Our conversation brought me back to reading Benjamin Hoff's The Te of Piglet in which Hoff addresses this idea by citing Nadezhda Mandelstam's memoir of Stalinist Russia, Hope Against Hope.

Mandelstam points out that the realist literature of the late 19th century was a response to the pretense and dishonesty of people who pretended to be good. "The unexpected result of this kind of critical writing was that kind people disappeared. Kindess...has to e cultivated, and this only happens when it is in demand. Everything we have seen in our times--the class...warfare, the constant 'unmasking' of people, the search for an ulterior motive behding every action--all this has taught us to be anything you like except kind."

The potential we have to make or break each other by our thoughts and intentions also returned me to the research of Masaru Emoto. This, in turn, brought me to a look at the Global Consciousness Project at Princeton University. Here are 13 of my notes.

Water
1. Japanese scientist Masaru Emoto has gained worldwide acclaim through his groundbreaking research and discovery that water is deeply connected to our individual and collective consciousness.

2. Emoto's research grew out of his curiosity about the molecular structure of water.
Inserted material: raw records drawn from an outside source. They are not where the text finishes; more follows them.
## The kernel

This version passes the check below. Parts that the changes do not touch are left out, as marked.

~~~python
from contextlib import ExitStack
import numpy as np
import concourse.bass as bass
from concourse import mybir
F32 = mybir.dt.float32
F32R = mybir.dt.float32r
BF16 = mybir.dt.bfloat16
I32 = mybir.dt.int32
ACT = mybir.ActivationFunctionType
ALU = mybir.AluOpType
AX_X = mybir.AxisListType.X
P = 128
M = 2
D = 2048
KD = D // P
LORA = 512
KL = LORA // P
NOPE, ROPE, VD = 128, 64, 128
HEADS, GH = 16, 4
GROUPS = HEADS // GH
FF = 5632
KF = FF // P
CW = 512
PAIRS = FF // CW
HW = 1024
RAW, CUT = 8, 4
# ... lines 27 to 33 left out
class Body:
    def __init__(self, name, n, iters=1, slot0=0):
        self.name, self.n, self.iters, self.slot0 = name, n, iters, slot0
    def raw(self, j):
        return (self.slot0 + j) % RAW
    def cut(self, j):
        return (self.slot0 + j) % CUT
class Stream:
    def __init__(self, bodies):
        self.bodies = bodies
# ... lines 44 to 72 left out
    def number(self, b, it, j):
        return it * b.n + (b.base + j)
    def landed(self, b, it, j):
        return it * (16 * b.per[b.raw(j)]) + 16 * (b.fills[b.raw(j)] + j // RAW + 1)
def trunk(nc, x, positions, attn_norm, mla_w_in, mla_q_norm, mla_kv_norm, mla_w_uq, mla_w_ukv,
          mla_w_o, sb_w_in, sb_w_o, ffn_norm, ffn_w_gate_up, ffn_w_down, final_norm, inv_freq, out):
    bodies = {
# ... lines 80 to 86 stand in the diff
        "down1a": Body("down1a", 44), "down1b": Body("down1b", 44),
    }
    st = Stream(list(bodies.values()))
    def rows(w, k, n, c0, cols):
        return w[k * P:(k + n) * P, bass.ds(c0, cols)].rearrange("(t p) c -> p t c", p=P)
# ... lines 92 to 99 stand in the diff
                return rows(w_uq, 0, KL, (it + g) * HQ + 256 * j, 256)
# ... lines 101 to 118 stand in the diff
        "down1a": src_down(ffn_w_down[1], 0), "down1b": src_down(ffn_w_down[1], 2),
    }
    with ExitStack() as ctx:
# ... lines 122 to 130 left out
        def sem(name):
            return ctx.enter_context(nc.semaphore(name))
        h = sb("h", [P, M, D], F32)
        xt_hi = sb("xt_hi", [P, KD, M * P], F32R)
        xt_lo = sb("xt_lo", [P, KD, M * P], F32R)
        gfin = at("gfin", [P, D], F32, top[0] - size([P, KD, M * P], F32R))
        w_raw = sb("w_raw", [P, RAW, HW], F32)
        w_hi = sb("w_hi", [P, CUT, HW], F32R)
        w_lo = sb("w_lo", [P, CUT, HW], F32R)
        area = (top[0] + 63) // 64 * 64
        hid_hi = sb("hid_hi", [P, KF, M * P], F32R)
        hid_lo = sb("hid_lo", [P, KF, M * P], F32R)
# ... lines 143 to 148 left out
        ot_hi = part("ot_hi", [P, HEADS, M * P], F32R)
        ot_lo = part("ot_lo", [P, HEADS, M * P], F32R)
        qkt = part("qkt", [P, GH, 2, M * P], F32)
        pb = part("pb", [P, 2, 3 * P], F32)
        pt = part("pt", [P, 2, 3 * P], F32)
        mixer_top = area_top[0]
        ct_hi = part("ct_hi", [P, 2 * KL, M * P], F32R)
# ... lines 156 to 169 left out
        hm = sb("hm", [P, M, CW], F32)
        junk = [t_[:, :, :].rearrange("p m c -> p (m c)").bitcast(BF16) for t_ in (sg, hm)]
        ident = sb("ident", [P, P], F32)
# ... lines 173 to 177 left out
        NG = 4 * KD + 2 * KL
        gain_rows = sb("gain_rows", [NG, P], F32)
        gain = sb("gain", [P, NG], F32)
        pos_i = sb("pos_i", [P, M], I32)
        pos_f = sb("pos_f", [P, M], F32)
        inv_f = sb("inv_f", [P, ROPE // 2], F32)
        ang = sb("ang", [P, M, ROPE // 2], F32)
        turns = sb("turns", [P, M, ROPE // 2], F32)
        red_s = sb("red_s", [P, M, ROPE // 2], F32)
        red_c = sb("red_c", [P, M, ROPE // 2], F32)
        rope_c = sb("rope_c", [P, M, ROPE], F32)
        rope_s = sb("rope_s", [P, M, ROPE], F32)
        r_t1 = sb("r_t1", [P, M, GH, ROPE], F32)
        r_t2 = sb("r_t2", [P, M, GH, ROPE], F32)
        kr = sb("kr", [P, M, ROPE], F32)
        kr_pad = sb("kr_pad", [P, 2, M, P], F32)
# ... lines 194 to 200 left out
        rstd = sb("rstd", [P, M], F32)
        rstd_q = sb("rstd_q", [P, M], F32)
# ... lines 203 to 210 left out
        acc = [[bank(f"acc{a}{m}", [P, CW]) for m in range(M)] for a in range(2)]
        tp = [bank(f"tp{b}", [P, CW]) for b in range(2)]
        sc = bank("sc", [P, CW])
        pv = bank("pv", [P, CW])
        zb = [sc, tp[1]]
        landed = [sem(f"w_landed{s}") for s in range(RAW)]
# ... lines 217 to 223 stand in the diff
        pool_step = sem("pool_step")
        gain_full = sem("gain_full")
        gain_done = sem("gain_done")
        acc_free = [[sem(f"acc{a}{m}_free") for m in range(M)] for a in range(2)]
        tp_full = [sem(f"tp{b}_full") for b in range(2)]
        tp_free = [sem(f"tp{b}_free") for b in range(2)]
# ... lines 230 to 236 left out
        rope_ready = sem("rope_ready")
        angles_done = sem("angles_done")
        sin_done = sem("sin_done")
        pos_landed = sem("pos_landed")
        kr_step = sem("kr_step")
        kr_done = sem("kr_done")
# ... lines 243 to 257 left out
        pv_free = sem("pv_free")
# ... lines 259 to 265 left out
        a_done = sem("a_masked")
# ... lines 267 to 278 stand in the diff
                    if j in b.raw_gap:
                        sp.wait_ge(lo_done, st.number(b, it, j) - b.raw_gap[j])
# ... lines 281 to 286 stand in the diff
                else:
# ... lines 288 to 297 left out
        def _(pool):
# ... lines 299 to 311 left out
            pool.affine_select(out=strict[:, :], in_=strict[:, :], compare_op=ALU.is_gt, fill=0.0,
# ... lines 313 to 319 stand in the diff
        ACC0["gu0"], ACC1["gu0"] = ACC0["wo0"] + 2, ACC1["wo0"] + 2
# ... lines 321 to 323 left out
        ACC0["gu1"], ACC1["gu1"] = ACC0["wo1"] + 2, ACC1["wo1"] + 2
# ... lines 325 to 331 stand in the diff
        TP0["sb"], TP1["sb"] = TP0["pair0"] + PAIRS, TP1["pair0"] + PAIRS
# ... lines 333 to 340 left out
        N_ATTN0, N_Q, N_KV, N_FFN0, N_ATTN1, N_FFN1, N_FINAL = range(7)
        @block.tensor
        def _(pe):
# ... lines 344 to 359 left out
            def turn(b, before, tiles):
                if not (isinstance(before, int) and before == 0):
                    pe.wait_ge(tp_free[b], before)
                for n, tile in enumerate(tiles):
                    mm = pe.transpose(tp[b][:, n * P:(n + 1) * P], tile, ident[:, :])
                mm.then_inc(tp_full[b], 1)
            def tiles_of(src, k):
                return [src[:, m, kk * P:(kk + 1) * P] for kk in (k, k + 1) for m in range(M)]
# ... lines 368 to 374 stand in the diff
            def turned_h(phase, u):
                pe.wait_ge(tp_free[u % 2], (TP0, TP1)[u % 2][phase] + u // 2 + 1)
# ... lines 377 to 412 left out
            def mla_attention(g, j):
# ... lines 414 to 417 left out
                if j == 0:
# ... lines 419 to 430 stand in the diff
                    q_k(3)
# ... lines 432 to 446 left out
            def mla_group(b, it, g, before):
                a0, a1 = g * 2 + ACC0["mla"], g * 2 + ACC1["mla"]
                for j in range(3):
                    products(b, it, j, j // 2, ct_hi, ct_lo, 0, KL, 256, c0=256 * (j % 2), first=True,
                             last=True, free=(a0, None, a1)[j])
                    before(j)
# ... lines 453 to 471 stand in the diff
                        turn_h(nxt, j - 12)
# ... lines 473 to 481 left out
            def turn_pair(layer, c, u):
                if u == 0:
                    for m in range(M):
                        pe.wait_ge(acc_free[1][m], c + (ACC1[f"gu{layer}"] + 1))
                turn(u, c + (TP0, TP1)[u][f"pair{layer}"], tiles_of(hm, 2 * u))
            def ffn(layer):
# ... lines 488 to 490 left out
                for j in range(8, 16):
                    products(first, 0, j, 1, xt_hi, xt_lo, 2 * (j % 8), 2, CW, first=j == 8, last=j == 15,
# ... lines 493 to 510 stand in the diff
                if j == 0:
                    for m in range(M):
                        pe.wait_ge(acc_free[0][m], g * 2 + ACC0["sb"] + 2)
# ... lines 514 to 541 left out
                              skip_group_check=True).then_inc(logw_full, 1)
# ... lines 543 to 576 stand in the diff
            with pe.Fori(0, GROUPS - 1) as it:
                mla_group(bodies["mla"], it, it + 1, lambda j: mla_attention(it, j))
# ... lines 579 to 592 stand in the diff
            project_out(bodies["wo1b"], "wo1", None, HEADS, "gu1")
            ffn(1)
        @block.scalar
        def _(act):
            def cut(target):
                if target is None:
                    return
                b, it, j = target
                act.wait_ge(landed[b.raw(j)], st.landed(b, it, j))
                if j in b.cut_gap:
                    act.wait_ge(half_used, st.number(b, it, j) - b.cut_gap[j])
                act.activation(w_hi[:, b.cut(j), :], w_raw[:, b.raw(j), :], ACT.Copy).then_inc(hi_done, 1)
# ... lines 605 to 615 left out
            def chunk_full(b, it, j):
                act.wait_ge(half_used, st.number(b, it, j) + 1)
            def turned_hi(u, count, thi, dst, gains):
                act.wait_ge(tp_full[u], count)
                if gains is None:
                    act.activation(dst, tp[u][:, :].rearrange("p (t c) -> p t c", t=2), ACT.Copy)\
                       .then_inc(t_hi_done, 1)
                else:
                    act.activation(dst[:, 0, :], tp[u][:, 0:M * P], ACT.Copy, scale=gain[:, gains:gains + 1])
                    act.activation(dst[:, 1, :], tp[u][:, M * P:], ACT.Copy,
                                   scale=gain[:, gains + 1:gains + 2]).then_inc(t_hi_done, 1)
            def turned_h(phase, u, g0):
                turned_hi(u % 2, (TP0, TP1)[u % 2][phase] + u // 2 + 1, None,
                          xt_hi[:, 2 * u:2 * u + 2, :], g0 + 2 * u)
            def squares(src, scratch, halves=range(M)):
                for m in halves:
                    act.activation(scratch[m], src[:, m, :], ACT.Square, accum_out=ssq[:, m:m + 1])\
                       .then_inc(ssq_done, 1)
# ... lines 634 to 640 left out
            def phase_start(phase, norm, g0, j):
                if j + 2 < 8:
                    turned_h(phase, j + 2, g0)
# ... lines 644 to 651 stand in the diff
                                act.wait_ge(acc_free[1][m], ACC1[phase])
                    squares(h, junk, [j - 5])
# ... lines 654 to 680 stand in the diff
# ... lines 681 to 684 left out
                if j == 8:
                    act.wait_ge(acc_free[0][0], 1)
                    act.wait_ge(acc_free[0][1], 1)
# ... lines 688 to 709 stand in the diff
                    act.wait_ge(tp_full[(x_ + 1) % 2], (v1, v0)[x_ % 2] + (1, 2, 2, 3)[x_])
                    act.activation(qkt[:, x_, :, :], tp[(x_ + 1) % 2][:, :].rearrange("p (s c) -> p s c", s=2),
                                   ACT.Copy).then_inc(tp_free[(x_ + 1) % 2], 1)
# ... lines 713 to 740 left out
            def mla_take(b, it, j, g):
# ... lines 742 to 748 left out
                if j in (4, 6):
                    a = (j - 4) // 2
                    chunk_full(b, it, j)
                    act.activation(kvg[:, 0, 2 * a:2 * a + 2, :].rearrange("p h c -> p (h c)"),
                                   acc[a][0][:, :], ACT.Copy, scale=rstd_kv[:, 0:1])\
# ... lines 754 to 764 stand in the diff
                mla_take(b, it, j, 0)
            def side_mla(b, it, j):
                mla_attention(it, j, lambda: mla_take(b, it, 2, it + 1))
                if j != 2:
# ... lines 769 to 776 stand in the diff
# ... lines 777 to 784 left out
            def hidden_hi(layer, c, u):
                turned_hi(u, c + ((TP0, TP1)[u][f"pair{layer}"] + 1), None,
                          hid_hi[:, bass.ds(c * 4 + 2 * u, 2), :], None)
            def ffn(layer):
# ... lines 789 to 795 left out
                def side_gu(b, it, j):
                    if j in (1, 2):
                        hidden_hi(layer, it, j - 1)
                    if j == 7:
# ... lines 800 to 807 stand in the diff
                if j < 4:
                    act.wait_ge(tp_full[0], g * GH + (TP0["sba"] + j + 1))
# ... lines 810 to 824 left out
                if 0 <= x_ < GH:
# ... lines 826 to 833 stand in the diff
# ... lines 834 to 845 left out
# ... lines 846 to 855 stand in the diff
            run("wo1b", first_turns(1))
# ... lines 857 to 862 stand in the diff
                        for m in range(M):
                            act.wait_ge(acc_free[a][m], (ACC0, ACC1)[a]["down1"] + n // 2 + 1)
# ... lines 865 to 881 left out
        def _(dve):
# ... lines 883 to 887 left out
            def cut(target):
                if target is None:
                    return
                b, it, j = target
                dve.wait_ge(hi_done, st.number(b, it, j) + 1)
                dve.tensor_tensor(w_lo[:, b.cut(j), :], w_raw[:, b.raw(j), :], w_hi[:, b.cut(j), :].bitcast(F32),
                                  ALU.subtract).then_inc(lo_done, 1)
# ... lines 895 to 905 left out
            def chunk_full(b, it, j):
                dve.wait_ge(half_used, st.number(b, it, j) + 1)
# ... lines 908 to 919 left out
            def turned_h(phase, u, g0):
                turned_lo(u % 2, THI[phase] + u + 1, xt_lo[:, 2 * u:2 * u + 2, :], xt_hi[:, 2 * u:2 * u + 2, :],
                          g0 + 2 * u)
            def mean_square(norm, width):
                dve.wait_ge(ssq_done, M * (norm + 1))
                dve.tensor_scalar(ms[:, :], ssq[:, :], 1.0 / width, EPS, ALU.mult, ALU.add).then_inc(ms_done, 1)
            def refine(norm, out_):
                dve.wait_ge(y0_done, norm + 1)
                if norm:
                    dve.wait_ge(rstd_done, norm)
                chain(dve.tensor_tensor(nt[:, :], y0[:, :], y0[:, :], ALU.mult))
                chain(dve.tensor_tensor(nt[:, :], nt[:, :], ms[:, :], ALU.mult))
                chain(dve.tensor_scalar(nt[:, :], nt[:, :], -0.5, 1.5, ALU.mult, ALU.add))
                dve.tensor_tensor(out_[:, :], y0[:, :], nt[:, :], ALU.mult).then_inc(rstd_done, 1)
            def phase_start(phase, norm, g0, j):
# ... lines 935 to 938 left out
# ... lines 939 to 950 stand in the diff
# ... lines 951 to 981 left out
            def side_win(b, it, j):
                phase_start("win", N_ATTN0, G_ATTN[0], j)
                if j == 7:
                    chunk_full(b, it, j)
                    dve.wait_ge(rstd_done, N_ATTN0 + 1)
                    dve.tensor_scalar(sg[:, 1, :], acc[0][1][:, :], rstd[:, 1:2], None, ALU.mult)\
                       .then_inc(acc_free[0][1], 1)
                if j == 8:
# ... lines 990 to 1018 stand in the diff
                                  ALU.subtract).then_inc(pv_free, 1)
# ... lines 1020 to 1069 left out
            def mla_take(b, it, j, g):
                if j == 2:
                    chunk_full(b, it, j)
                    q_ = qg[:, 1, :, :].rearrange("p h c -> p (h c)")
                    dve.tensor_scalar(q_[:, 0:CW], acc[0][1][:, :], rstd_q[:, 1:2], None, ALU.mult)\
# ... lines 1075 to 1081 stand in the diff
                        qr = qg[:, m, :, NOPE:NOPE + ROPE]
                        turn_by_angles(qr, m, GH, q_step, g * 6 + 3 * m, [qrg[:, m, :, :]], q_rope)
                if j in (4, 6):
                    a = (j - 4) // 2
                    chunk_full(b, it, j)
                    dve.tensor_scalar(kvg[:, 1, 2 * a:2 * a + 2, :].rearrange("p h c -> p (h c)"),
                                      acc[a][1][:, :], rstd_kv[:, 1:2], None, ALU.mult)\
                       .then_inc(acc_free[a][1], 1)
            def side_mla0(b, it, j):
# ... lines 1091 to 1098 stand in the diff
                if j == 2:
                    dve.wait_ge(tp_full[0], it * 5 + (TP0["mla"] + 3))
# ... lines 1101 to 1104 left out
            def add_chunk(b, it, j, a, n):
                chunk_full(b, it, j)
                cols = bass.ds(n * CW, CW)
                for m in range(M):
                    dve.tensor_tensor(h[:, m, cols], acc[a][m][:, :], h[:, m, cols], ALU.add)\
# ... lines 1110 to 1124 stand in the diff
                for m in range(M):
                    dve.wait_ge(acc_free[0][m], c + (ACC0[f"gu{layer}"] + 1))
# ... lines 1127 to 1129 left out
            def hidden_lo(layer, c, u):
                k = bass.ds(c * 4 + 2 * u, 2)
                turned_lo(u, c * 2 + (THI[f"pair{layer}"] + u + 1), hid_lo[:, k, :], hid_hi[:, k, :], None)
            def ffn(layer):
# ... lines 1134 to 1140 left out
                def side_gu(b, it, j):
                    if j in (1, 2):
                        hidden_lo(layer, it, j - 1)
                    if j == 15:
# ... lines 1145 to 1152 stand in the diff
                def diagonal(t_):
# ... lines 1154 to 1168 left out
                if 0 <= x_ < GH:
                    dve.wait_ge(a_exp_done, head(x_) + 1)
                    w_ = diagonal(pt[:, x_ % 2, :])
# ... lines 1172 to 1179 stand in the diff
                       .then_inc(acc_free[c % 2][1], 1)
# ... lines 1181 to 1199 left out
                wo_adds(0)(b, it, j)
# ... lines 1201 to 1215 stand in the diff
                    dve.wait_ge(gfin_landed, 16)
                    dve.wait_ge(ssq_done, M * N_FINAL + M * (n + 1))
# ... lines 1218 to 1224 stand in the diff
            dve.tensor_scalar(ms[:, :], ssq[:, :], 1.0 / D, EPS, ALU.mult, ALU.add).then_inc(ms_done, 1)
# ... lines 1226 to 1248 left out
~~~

He wanted to see if it would respond to non-physical events such as mental stimuli.

3. He attached labels bearing words to bottles of distilled water. He found those bottles bearing words such as love and thank you and hope created beautiful crystals. Those bearing unkind emotions created ugly crystals.

4. The correlation indicated that thoughts and intention can affect the molecular composition of water.

5. This raises the question of the effects of our thoughts and intentions on each other or on whole groups of people. Since our bodies are 90 percent water, it would follow that we have the power to help or harm each other simply through our thoughts and intentions.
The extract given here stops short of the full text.